The Convent's Secret (Glass and Steele #5)

Father Antonio pursed his lips, steepled his fingers, and shook his bald head slowly. "I don't believe I do."

"Are you sure? You visited her in Bermondsey several times after she left the convent."

The priest's gaze sharpened.

"Before and after she had the baby," Matt went on.

The priest's face suddenly cleared. "Ah, now I recall. She was a silly girl, quite unsuited to convent life. She was far too…" He waved his hand in the air and searched for the right word.

"Worldly?" I offered.

He pointed at me. "Precisely, Miss Steele. Too worldly to be a nun. I wasn't particularly surprised that she left under such circumstances."

"I thought you said it was difficult for outsiders to get into the convent. How do you think she got pregnant?"

"The sisters aren't locked in. They could leave, although it wasn't encouraged. Clearly Abigail chose to come and go as she pleased."

"Or perhaps just the once," Matt said.

"Why do you want to know about her?"

"She might be able to shed some light on Mother Alfreda's disappearance."

He blinked. "I doubt that. It was nothing to do with her. She left because of her condition."

"Are you sure? Did you ask her on one of your visits to her home?"

The priest looked away. "Did she tell you I'd visited?"

"She's no longer at the same residence. She moved ten years ago. You didn't know?"

Father Antonio face flushed. He adjusted his cassock over his knees again. "Of course not. Why would I? I only visited her once or twice after she left the convent to make sure she settled into civilian life. As I said, I feel responsible for the nuns, even after they leave my care."

"Yet we had to remind you of her name moments ago," I bit off. The man was beginning to grate on my nerves. He was clearly hiding something, and I suspected it was the identity of the father of Abigail's baby. I didn't want it to be him. I really didn't. But he was the most likely option.

"I've never been very good with names," he said. "Look. I don't know where she is now. She asked me not to return again, so I didn't.

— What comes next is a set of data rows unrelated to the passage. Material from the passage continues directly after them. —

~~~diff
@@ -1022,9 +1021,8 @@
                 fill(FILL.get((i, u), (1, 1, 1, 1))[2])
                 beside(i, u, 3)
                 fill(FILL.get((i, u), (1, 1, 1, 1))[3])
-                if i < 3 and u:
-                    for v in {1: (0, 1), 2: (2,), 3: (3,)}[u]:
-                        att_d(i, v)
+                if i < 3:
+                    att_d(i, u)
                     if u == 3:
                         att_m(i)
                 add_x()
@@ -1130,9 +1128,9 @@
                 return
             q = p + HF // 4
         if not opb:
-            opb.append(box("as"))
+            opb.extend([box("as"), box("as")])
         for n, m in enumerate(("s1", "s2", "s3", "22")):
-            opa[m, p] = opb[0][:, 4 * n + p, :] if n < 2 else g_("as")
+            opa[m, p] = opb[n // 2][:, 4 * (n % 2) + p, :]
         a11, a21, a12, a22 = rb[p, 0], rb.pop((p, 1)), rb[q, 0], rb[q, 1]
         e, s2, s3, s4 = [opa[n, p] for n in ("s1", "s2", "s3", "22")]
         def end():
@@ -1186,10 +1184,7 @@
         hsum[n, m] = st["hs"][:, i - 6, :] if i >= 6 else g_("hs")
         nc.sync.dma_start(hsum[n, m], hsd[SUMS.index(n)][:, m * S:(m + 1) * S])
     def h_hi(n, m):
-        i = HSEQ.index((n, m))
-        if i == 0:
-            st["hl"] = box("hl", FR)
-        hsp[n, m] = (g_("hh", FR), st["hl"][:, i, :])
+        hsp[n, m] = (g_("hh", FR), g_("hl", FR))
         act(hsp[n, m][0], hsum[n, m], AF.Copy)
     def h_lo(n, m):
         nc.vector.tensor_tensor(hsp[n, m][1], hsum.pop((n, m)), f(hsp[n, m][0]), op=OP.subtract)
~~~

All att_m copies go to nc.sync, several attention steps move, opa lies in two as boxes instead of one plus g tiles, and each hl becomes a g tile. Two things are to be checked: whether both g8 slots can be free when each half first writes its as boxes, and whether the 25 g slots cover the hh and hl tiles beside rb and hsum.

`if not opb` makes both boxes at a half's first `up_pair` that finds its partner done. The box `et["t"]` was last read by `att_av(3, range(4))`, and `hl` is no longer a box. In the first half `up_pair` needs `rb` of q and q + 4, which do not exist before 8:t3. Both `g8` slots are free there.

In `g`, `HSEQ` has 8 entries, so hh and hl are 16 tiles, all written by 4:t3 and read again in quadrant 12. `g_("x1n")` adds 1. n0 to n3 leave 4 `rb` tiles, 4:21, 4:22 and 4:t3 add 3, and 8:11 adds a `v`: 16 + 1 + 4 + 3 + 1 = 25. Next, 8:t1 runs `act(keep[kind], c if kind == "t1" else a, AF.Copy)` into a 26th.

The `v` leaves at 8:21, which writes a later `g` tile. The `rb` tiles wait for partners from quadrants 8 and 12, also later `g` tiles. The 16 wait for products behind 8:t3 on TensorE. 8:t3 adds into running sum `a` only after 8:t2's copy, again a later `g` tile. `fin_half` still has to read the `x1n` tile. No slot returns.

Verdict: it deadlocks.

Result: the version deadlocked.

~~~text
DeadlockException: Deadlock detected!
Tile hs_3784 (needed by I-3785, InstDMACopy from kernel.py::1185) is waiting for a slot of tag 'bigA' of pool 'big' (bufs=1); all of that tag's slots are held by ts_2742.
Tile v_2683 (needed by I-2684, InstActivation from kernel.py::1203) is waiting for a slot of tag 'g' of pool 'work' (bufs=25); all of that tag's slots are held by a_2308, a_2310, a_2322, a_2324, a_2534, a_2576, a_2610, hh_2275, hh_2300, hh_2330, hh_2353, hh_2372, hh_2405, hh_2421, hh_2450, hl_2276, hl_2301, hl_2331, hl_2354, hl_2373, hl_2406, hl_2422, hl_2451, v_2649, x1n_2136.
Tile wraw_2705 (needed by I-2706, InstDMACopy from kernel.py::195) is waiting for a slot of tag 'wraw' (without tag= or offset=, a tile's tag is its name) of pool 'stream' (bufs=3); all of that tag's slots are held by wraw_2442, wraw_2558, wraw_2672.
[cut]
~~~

I didn't even know she'd moved out of that awful garret."

"You stopped going?" I pressed. "Just like that, even though you say you felt responsible for her? She was an unwed woman with a newborn baby. As if that's not difficult enough, she had no friends or family to help her. It's a miracle she survived at all."

He bristled. "She not only survived, she was thriving the last time I saw her. Indeed, she had more savings than me! I didn't worry about her, Miss Steele, because Abigail had work from the hat factory. She was making a good sum, despite the low pay. Indeed, she enjoyed the work. It seemed to fulfill her, somehow, in a way that being a nun never did."

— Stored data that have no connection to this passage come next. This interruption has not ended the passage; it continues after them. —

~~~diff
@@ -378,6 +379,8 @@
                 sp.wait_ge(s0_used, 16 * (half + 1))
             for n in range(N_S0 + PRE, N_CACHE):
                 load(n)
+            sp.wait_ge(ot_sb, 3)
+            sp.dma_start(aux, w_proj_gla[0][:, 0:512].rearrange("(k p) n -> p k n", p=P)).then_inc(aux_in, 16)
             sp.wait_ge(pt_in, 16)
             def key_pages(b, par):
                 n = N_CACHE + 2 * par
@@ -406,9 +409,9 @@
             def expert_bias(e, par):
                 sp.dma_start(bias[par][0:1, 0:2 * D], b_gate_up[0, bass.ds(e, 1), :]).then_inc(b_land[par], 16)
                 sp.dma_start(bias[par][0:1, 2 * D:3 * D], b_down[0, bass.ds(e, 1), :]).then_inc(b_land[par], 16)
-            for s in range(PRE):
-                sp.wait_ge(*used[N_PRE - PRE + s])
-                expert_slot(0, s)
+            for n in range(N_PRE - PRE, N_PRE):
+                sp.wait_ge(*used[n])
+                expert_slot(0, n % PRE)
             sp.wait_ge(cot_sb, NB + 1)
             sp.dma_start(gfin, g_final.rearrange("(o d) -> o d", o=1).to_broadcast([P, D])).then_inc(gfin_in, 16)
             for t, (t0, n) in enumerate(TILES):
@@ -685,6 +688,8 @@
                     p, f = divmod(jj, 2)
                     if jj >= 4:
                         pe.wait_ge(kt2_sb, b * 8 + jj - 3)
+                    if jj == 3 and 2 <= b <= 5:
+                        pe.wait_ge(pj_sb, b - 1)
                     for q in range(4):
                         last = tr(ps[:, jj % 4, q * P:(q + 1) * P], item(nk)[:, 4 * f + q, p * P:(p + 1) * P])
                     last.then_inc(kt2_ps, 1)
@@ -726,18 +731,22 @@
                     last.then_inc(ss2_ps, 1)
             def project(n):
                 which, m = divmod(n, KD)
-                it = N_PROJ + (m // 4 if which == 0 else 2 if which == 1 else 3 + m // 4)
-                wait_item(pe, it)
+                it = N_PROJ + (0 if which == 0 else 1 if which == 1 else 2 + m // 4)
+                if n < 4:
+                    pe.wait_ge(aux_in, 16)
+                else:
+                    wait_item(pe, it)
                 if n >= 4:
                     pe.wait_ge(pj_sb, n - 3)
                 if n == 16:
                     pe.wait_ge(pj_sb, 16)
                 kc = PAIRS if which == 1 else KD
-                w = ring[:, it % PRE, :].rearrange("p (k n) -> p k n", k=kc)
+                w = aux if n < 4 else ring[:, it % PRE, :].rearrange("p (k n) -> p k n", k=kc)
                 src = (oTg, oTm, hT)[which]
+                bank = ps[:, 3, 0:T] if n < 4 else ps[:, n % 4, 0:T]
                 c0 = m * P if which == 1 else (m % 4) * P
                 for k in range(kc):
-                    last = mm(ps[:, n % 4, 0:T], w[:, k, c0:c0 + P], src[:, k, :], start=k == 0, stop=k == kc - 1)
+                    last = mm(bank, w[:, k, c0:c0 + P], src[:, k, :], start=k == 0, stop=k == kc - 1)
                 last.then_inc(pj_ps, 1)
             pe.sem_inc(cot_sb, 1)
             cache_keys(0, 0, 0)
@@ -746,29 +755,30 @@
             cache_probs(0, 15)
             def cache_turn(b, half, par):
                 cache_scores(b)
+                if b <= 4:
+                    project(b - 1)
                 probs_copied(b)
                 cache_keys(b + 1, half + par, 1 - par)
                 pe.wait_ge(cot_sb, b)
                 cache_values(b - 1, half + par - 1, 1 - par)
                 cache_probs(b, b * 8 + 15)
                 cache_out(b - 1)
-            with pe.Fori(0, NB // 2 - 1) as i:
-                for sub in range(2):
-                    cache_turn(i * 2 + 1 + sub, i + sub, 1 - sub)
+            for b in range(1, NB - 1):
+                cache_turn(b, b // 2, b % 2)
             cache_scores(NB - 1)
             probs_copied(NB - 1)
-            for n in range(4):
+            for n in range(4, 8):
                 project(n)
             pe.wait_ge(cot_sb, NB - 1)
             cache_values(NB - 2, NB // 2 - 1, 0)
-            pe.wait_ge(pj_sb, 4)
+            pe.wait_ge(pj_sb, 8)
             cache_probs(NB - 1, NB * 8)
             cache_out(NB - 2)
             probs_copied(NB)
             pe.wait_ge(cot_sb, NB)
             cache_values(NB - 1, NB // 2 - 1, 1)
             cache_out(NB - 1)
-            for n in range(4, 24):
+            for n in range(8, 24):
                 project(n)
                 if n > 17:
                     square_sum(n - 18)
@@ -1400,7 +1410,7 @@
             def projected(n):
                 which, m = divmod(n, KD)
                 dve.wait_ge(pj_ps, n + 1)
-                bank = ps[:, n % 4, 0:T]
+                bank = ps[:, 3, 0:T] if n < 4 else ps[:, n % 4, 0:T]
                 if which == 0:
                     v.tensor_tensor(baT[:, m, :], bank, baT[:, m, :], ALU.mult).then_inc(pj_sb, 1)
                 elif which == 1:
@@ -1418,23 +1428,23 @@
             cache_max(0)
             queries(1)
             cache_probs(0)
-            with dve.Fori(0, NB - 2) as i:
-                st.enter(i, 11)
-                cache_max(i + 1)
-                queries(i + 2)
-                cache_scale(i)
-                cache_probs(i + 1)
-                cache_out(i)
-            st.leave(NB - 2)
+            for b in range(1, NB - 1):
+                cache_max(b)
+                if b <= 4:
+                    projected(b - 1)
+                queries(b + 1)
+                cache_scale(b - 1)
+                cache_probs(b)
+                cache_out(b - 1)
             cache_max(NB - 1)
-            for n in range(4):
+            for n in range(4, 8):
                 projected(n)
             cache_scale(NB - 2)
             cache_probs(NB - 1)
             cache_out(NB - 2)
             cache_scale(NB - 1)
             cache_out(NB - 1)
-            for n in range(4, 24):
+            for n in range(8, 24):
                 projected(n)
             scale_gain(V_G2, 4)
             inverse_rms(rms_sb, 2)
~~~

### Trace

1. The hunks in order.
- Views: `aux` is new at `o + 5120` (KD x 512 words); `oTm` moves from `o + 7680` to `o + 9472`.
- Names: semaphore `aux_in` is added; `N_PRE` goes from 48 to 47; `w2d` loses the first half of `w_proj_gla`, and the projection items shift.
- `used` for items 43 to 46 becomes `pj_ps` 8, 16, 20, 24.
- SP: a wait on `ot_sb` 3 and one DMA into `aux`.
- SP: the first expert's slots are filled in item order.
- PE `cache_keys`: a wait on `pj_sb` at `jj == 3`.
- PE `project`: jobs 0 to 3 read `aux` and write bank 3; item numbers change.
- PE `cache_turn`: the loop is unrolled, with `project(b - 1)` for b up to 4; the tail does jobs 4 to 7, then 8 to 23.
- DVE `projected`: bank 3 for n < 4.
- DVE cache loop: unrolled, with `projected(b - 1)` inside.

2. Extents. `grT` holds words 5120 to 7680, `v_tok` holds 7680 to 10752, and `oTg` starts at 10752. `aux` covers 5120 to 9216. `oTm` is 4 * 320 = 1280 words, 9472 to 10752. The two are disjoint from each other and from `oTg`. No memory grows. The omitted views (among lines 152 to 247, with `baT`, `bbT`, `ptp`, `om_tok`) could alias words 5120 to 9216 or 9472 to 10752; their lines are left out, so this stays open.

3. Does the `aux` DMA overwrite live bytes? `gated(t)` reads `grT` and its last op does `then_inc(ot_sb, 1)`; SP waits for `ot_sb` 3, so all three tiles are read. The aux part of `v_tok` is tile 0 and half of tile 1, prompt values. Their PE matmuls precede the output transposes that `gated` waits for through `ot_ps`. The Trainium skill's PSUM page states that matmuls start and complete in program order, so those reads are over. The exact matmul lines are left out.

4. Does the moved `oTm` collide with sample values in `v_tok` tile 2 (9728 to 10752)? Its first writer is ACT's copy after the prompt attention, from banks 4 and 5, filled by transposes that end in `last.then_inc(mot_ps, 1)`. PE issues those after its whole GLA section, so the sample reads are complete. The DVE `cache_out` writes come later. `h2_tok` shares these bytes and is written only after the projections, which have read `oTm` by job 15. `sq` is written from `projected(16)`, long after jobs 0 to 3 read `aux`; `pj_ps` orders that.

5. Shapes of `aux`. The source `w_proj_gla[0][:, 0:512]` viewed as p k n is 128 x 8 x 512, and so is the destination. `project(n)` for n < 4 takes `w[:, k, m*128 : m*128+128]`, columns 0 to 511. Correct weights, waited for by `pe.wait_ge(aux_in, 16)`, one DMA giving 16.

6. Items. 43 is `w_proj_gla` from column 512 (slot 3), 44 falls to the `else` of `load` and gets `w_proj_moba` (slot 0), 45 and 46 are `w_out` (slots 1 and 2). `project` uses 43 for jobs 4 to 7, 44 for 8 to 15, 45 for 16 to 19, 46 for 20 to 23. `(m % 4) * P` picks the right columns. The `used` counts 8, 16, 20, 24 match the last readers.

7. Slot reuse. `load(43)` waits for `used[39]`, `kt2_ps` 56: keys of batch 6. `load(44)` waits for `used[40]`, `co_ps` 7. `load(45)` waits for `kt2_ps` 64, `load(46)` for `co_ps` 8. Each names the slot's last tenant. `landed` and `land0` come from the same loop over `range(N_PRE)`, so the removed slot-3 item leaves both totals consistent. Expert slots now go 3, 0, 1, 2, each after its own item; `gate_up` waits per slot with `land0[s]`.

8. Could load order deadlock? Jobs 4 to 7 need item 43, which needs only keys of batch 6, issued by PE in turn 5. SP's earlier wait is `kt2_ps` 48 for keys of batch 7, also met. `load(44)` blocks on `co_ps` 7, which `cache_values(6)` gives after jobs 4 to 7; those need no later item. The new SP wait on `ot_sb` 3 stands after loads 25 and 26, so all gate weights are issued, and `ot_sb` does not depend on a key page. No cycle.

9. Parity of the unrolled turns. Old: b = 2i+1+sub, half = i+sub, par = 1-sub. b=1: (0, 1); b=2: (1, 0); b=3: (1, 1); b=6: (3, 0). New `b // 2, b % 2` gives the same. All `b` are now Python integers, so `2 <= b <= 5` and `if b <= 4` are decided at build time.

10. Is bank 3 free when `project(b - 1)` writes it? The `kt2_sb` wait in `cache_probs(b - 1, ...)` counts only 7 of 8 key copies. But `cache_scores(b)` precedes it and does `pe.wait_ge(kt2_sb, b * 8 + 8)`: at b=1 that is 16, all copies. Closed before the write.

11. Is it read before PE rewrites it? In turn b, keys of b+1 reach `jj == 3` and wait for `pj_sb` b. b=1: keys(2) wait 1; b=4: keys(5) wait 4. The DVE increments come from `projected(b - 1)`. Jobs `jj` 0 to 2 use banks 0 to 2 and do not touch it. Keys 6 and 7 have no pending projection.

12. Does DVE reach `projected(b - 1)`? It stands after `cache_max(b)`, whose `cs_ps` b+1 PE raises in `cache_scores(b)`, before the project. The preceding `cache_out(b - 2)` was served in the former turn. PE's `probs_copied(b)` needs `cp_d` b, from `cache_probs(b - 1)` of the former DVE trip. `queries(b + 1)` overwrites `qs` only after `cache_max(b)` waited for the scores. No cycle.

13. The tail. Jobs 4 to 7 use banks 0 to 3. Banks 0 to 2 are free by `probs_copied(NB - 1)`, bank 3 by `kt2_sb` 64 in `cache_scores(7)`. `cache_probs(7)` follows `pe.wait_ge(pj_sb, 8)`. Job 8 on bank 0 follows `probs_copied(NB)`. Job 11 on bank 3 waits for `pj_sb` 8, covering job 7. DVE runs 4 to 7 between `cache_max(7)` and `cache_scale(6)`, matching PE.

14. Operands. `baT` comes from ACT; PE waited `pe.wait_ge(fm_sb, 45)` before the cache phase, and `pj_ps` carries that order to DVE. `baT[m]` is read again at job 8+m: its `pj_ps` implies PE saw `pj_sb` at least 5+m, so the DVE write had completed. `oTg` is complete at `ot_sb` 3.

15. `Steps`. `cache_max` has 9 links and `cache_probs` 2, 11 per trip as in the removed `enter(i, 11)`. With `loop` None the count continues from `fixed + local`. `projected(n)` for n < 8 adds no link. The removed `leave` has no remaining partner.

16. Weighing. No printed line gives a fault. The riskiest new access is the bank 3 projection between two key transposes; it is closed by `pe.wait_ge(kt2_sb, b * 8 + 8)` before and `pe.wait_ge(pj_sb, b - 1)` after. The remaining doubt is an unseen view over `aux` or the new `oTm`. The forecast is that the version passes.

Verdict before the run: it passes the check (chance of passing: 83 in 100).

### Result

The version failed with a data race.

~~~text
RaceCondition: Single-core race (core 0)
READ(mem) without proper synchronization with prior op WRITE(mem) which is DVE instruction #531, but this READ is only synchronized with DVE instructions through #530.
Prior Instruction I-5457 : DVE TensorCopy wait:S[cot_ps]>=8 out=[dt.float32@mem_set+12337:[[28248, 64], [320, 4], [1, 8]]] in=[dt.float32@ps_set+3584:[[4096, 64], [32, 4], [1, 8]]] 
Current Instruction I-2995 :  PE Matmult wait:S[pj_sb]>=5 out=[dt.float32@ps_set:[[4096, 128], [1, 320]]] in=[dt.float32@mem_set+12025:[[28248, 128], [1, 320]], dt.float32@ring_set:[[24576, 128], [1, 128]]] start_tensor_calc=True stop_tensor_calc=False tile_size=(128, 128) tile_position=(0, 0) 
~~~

"How do you mean, fulfill her?" I hedged. The use of that term piqued my curiosity. It wasn't one I would have used to describe a piece worker forced to do menial labor for low wages.

"She told me she enjoyed working with the silk. She spoke about the way it felt against her skin, how lovely it looked when it caught the light." He stared out the window and smiled wistfully. "She was drawn to it," he murmured, his voice distant. "That's the word she used—drawn. Like a gentleman to his lover." His face suddenly turned scarlet and he dismissed his comment with a chuckle. "Or so I'm told."

Fulfill. Drawn. I looked at Matt. He looked at me, his eyes bright with the same realization. Abigail Pilcher was a silk magician.





Chapter 6





"Silk is a natural fiber," I told Matt as we drove home. "But working it is where the magic comes into play."

"Like gold and wood," he added with a nod. "Abigail must be a magician. I'm convinced of it. Her son must be too. That's why he was good in the silk hat department at Christy's but not the other areas. He had an affinity for it."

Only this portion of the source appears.